[DESCRIPTION OF THE TASK]: Your answer must be every line of the data below that holds the string "only", copied exactly.

[DATASET RECORDS]:
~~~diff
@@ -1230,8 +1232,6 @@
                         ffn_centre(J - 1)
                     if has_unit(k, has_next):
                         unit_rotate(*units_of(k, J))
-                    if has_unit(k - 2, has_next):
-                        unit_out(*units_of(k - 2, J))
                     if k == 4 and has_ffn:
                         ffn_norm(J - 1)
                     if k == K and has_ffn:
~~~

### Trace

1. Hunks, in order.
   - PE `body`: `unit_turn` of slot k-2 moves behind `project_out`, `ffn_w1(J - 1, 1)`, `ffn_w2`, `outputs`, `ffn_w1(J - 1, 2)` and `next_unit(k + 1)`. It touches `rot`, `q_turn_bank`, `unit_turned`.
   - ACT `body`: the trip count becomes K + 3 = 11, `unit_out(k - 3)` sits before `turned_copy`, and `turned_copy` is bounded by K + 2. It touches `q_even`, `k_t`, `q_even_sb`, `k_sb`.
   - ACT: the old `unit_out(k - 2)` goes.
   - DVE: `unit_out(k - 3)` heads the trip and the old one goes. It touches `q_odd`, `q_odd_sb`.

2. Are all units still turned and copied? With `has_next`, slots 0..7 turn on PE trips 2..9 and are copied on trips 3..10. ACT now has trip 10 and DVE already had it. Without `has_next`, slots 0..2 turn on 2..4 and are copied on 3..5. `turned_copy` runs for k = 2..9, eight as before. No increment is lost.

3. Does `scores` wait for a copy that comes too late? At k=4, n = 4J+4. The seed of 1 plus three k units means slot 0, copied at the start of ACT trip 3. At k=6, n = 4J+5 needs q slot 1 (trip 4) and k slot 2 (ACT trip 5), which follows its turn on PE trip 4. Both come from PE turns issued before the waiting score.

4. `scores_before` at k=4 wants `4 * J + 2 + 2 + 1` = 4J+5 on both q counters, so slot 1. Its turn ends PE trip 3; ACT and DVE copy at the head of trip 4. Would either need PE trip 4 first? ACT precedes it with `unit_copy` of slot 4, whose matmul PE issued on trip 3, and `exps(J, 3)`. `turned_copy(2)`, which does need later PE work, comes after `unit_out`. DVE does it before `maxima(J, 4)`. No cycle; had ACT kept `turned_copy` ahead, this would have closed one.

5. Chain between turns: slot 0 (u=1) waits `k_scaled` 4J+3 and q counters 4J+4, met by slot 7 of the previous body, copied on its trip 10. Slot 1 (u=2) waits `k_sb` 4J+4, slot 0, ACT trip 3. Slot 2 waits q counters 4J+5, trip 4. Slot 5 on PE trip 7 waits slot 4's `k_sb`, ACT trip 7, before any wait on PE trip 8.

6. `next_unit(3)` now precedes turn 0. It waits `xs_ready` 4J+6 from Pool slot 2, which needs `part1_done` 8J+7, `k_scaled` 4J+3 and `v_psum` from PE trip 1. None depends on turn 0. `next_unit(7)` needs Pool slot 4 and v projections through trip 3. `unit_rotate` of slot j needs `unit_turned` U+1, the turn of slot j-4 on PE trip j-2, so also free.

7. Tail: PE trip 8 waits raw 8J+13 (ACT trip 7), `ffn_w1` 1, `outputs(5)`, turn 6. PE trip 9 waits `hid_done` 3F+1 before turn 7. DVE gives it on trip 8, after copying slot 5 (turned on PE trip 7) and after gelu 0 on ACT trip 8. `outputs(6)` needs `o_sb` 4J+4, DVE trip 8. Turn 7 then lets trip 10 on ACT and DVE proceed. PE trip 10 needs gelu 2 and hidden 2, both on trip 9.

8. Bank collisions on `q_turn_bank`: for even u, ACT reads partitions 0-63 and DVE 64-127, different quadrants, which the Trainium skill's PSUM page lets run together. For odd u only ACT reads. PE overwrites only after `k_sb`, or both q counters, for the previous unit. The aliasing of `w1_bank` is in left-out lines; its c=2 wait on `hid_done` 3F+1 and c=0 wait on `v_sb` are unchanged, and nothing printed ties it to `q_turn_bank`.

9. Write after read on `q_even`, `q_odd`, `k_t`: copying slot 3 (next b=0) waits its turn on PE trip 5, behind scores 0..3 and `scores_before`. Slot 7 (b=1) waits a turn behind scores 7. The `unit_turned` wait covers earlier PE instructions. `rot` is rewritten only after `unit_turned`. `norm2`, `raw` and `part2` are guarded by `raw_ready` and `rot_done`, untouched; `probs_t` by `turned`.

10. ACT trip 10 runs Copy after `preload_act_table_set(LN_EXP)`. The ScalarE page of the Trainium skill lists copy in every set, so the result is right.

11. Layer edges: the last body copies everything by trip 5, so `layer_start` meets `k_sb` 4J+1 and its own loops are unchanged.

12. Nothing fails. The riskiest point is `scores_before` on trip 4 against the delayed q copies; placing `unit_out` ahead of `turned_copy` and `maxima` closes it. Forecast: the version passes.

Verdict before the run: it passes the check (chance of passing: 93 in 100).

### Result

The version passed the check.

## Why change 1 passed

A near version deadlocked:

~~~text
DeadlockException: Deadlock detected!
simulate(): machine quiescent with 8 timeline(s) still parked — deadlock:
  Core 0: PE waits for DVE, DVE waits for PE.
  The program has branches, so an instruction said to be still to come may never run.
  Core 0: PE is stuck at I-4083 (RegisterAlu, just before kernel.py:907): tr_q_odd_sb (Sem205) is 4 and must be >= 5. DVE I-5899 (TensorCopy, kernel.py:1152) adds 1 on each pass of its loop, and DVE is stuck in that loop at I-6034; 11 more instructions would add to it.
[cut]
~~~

[EXERCISE OUTPUT]:
8. Bank collisions on `q_turn_bank`: for even u, ACT reads partitions 0-63 and DVE 64-127, different quadrants, which the Trainium skill's PSUM page lets run together. For odd u only ACT reads. PE overwrites only after `k_sb`, or both q counters, for the previous unit. The aliasing of `w1_bank` is in left-out lines; its c=2 wait on `hid_done` 3F+1 and c=0 wait on `v_sb` are unchanged, and nothing printed ties it to `q_turn_bank`.
9. Write after read on `q_even`, `q_odd`, `k_t`: copying slot 3 (next b=0) waits its turn on PE trip 5, behind scores 0..3 and `scores_before`. Slot 7 (b=1) waits a turn behind scores 7. The `unit_turned` wait covers earlier PE instructions. `rot` is rewritten only after `unit_turned`. `norm2`, `raw` and `part2` are guarded by `raw_ready` and `rot_done`, untouched; `probs_t` by `turned`.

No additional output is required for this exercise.